The dialogue was as follows:

Sam: So, Jeffrey was just pretending to be the victim.

Sam: Way back in that farmhouse during the exorcism, h-he was just...acting.

Dean: He was a psychopath, Sam.

Dean: That's what they do all the time, is act. Act like they're normal, act like they're not balls-to-the-wall crazy.

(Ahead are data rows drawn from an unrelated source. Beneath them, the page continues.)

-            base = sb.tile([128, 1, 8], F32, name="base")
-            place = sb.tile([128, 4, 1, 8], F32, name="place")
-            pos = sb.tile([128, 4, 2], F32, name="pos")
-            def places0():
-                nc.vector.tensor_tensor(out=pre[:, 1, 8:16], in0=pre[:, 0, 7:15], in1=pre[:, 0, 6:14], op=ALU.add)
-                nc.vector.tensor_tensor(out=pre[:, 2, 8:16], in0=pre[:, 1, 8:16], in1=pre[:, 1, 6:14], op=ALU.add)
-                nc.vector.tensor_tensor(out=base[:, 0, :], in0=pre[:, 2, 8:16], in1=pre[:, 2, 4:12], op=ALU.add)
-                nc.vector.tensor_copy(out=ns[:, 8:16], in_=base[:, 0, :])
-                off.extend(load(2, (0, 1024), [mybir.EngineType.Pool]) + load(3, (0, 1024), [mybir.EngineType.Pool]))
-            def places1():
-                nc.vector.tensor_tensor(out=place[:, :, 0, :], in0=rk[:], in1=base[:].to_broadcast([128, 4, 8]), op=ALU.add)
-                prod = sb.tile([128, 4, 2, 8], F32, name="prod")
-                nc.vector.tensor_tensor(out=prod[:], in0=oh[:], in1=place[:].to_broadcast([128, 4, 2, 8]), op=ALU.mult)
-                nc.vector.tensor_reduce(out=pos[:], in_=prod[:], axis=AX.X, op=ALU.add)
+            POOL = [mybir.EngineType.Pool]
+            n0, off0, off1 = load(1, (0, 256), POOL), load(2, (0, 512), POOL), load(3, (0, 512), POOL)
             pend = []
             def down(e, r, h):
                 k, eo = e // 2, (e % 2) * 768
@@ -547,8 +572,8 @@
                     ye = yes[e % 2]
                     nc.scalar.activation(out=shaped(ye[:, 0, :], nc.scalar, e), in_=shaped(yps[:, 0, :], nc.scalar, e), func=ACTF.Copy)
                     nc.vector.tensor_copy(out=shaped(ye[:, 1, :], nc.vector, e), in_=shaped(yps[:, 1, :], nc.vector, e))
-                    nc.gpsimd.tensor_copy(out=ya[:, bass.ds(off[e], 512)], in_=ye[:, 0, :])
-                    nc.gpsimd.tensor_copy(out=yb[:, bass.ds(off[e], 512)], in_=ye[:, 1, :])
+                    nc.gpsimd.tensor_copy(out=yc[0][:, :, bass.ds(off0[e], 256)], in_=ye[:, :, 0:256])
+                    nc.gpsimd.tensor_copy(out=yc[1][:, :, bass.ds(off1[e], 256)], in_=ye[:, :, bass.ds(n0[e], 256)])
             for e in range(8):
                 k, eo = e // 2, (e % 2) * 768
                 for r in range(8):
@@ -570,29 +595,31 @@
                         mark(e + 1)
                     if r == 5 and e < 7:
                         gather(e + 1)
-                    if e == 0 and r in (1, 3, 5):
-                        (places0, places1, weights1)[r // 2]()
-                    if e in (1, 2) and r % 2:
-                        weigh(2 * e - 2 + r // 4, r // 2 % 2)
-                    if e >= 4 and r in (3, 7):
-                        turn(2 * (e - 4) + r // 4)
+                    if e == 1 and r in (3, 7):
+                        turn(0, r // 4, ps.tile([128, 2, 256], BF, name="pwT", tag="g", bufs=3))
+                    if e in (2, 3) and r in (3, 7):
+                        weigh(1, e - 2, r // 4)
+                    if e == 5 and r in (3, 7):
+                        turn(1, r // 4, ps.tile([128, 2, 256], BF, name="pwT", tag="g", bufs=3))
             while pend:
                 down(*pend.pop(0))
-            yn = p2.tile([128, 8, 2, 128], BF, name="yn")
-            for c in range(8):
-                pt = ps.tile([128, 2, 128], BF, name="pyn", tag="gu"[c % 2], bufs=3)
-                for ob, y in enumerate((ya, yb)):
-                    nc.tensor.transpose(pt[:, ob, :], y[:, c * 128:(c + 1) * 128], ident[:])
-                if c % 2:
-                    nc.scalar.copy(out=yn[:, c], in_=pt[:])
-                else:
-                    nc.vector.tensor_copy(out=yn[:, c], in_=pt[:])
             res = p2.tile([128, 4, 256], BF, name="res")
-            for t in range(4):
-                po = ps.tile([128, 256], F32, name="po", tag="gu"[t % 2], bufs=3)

Another, perhaps more well known instance of this claim is the titular character on the TV shows Dexter, a self-proclaimed psychopath. It is mentioned throughout the show that Dexter has to act "normal" to fit in and avoid arousing suspicion. Quotes from Dexter demonstrate that:

Dexter: [voiceover] I like to pretend I'm alone. Completely alone. Maybe post-apocalypse or plague … whatever. No one left to act normal for. No need to hide who I really am. It would be … freeing.

...

Harry Morgan: But most normal people don't, and it's important that you seem normal. Teenage Dexter: Even though I'm not. Harry Morgan: Because you're not.

A major characteristic is that they don't feel empathy or remorse, so I take the claim as above to mean that they are acting to give the impression that they do.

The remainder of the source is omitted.